PROVIDED RECORDS

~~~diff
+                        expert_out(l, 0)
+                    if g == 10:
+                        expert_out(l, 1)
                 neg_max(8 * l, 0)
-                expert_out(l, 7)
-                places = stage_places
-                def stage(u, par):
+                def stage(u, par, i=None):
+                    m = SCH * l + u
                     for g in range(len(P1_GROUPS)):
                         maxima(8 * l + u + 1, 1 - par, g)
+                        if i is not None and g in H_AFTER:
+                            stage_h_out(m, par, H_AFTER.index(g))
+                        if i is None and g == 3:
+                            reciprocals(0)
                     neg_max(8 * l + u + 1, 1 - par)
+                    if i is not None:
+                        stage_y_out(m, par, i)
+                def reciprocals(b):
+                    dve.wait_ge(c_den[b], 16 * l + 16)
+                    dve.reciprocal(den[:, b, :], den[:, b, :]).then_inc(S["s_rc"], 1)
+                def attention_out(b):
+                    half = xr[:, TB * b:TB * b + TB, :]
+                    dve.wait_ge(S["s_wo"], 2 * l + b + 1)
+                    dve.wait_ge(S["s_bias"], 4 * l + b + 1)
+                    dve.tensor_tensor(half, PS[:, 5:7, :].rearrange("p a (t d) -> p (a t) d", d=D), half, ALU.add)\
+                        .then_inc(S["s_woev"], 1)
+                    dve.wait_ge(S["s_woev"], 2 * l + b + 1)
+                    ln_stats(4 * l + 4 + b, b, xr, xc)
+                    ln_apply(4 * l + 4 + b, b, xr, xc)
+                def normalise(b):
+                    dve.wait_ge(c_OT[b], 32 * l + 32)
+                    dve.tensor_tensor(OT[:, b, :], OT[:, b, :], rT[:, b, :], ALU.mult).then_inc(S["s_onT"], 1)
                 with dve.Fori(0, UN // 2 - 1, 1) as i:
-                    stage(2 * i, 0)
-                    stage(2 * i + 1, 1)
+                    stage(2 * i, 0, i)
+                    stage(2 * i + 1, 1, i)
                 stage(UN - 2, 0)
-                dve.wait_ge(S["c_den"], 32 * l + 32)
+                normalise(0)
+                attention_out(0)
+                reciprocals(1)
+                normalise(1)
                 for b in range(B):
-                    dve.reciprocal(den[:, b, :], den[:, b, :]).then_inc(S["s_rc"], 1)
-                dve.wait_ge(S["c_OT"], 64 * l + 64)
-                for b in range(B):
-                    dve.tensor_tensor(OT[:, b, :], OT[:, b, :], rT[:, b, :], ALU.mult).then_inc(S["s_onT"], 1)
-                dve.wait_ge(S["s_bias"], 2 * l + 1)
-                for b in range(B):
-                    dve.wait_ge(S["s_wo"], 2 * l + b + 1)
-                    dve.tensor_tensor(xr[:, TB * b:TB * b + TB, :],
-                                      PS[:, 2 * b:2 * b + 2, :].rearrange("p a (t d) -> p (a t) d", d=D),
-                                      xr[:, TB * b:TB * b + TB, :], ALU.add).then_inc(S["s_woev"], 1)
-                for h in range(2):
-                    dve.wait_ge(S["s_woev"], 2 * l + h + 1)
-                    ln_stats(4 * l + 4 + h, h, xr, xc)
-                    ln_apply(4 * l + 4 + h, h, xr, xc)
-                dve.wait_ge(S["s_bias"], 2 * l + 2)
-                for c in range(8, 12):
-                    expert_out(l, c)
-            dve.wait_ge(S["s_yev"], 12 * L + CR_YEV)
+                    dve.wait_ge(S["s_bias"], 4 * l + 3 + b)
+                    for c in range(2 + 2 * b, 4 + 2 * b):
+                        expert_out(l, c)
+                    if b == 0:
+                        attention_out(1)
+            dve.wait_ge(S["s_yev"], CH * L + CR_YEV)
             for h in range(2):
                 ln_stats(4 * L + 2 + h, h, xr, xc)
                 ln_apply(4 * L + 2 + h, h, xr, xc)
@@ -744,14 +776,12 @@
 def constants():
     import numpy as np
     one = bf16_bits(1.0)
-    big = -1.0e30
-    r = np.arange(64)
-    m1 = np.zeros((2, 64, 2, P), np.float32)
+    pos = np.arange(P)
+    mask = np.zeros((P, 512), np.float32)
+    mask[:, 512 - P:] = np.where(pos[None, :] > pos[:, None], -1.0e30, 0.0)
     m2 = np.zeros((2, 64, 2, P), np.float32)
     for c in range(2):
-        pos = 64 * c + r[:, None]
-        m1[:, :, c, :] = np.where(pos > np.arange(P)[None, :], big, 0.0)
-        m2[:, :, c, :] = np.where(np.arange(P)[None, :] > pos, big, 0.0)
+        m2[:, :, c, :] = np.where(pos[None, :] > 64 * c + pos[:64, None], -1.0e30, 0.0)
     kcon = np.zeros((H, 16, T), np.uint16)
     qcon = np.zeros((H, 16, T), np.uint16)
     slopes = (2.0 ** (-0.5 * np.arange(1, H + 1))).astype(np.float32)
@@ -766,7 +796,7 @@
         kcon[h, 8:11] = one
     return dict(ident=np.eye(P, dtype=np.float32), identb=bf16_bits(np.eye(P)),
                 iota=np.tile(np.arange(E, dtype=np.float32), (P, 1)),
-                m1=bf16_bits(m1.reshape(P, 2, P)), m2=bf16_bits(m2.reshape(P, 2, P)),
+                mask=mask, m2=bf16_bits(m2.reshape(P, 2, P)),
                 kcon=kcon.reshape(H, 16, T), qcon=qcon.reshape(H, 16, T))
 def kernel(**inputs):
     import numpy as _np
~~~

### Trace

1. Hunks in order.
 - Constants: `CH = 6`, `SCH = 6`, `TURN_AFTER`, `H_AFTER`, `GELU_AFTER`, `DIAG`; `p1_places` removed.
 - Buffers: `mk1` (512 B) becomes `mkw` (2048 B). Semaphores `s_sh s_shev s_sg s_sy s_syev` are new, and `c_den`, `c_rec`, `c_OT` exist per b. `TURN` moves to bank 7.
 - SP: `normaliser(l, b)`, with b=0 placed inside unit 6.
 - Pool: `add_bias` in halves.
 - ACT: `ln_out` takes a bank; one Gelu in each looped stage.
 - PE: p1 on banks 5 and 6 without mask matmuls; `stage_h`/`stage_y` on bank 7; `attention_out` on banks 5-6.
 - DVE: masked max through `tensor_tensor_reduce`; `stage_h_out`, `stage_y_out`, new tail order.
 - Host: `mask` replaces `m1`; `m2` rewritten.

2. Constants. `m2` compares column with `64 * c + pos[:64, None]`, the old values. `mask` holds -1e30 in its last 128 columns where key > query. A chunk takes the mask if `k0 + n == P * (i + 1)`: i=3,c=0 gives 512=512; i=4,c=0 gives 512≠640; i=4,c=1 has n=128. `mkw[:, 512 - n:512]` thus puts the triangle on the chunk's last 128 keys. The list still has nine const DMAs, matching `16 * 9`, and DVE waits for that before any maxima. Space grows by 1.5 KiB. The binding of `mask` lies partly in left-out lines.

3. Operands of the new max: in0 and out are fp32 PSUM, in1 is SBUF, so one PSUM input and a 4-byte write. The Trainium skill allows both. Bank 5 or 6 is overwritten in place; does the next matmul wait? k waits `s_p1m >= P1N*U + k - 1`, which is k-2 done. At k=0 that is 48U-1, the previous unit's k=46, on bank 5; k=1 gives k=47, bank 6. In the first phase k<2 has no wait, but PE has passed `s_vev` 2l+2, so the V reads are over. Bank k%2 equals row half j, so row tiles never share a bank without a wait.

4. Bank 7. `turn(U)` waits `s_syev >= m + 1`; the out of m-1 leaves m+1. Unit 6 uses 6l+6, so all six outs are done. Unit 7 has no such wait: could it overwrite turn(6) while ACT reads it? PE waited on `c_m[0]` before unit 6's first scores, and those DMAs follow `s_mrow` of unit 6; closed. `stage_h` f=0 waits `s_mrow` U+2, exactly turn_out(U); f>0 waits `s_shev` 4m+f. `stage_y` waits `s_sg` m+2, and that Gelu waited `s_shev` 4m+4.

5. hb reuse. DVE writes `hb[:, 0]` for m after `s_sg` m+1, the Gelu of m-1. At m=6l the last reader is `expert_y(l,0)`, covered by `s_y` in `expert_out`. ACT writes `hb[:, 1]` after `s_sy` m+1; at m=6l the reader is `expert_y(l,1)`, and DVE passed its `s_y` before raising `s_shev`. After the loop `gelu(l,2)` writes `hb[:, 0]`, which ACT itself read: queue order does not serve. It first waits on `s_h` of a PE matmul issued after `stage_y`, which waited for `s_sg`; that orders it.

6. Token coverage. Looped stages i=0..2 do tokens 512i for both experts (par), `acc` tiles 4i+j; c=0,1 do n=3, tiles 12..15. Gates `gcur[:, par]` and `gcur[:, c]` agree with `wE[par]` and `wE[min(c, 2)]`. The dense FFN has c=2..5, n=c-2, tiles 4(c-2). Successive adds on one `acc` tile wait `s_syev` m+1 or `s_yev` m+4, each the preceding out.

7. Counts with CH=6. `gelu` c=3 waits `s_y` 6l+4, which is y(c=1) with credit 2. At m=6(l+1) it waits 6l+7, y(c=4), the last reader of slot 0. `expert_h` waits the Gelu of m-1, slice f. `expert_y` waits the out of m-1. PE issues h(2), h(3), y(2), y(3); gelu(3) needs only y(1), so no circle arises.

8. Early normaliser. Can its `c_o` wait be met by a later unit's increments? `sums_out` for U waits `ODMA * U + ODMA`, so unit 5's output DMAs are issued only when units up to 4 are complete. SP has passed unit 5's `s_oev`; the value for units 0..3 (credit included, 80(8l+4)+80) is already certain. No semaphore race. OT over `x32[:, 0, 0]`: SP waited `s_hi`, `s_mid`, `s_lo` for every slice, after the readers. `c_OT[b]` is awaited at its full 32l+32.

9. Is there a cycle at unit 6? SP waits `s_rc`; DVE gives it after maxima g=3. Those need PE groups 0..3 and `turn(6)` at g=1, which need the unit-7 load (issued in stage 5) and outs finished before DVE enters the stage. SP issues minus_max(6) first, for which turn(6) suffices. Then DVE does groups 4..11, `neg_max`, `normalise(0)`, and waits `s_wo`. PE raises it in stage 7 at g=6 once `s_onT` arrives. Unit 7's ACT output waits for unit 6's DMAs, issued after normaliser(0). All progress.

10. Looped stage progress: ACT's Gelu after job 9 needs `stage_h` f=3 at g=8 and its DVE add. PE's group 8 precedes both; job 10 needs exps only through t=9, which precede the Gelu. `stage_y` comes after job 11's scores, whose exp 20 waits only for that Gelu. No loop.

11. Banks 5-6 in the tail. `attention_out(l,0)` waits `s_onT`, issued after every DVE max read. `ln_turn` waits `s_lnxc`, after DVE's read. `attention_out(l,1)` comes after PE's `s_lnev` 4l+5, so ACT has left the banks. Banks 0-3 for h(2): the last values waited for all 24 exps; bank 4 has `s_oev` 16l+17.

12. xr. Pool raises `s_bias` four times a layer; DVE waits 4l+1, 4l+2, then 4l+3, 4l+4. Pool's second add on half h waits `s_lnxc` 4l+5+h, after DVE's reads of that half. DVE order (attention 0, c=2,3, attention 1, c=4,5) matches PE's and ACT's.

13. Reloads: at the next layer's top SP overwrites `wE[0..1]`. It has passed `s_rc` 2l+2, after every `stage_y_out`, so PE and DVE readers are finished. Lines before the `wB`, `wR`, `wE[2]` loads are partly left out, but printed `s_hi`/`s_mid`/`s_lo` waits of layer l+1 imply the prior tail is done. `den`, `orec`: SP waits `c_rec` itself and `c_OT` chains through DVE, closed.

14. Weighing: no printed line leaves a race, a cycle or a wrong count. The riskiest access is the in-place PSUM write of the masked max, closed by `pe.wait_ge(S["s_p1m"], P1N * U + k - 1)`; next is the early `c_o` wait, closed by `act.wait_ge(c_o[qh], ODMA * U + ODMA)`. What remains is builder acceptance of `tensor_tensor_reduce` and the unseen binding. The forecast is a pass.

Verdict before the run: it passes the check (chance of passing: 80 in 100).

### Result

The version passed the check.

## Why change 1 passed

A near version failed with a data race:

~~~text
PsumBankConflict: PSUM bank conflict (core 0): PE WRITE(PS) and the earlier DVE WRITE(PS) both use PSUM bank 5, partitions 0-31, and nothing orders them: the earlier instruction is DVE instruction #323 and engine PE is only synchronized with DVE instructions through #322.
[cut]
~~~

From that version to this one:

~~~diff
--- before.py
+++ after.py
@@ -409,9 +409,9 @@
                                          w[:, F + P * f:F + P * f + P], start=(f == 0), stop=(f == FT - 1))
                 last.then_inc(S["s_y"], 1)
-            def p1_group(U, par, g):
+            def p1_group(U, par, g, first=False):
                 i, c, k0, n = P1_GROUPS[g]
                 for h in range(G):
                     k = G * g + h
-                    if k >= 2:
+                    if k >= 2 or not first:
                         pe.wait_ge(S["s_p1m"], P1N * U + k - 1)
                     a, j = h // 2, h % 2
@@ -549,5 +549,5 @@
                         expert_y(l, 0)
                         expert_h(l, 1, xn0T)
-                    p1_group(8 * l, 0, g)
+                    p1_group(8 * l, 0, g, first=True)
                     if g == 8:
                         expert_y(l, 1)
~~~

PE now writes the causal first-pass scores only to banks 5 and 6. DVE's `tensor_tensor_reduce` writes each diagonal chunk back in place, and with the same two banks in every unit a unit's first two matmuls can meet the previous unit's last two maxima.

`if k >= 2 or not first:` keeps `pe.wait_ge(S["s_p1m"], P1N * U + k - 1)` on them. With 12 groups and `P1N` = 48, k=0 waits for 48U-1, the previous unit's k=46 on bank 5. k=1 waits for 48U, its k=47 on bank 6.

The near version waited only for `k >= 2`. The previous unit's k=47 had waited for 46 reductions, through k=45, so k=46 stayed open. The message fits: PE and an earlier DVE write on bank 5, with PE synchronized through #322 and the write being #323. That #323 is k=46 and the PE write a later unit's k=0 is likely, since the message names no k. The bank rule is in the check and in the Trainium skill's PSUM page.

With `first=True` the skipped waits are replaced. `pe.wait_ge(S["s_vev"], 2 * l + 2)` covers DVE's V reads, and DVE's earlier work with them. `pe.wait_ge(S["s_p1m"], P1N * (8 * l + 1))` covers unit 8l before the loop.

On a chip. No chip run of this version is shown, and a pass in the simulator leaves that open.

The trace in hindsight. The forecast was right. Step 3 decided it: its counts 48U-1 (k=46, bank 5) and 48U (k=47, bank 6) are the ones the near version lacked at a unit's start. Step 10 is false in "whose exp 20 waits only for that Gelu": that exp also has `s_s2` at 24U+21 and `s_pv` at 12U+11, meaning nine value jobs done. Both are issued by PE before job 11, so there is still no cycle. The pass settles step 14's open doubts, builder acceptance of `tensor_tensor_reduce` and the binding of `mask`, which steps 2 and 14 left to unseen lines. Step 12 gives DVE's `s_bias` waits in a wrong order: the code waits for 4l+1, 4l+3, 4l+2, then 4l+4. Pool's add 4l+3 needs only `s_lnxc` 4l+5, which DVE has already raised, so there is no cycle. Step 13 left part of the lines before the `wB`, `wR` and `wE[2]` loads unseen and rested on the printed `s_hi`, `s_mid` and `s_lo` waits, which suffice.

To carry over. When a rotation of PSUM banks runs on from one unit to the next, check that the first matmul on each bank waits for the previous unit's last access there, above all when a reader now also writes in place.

PROBLEM TO WORK ON
Where the listing above reaches the line that contains "5. hb reuse.", start retyping, and finish with the line that contains "10. Looped stage"; reproduce those lines exactly and no others.

OUTPUT BELOW
5. hb reuse. DVE writes `hb[:, 0]` for m after `s_sg` m+1, the Gelu of m-1. At m=6l the last reader is `expert_y(l,0)`, covered by `s_y` in `expert_out`. ACT writes `hb[:, 1]` after `s_sy` m+1; at m=6l the reader is `expert_y(l,1)`, and DVE passed its `s_y` before raising `s_shev`. After the loop `gelu(l,2)` writes `hb[:, 0]`, which ACT itself read: queue order does not serve. It first waits on `s_h` of a PE matmul issued after `stage_y`, which waited for `s_sg`; that orders it.

6. Token coverage. Looped stages i=0..2 do tokens 512i for both experts (par), `acc` tiles 4i+j; c=0,1 do n=3, tiles 12..15. Gates `gcur[:, par]` and `gcur[:, c]` agree with `wE[par]` and `wE[min(c, 2)]`. The dense FFN has c=2..5, n=c-2, tiles 4(c-2). Successive adds on one `acc` tile wait `s_syev` m+1 or `s_yev` m+4, each the preceding out.

7. Counts with CH=6. `gelu` c=3 waits `s_y` 6l+4, which is y(c=1) with credit 2. At m=6(l+1) it waits 6l+7, y(c=4), the last reader of slot 0. `expert_h` waits the Gelu of m-1, slice f. `expert_y` waits the out of m-1. PE issues h(2), h(3), y(2), y(3); gelu(3) needs only y(1), so no circle arises.

8. Early normaliser. Can its `c_o` wait be met by a later unit's increments? `sums_out` for U waits `ODMA * U + ODMA`, so unit 5's output DMAs are issued only when units up to 4 are complete. SP has passed unit 5's `s_oev`; the value for units 0..3 (credit included, 80(8l+4)+80) is already certain. No semaphore race. OT over `x32[:, 0, 0]`: SP waited `s_hi`, `s_mid`, `s_lo` for every slice, after the readers. `c_OT[b]` is awaited at its full 32l+32.

9. Is there a cycle at unit 6? SP waits `s_rc`; DVE gives it after maxima g=3. Those need PE groups 0..3 and `turn(6)` at g=1, which need the unit-7 load (issued in stage 5) and outs finished before DVE enters the stage. SP issues minus_max(6) first, for which turn(6) suffices. Then DVE does groups 4..11, `neg_max`, `normalise(0)`, and waits `s_wo`. PE raises it in stage 7 at g=6 once `s_onT` arrives. Unit 7's ACT output waits for unit 6's DMAs, issued after normaliser(0). All progress.

10. Looped stage progress: ACT's Gelu after job 9 needs `stage_h` f=3 at g=8 and its DVE add. PE's group 8 precedes both; job 10 needs exps only through t=9, which precede the Gelu. `stage_y` comes after job 11's scores, whose exp 20 waits only for that Gelu. No loop.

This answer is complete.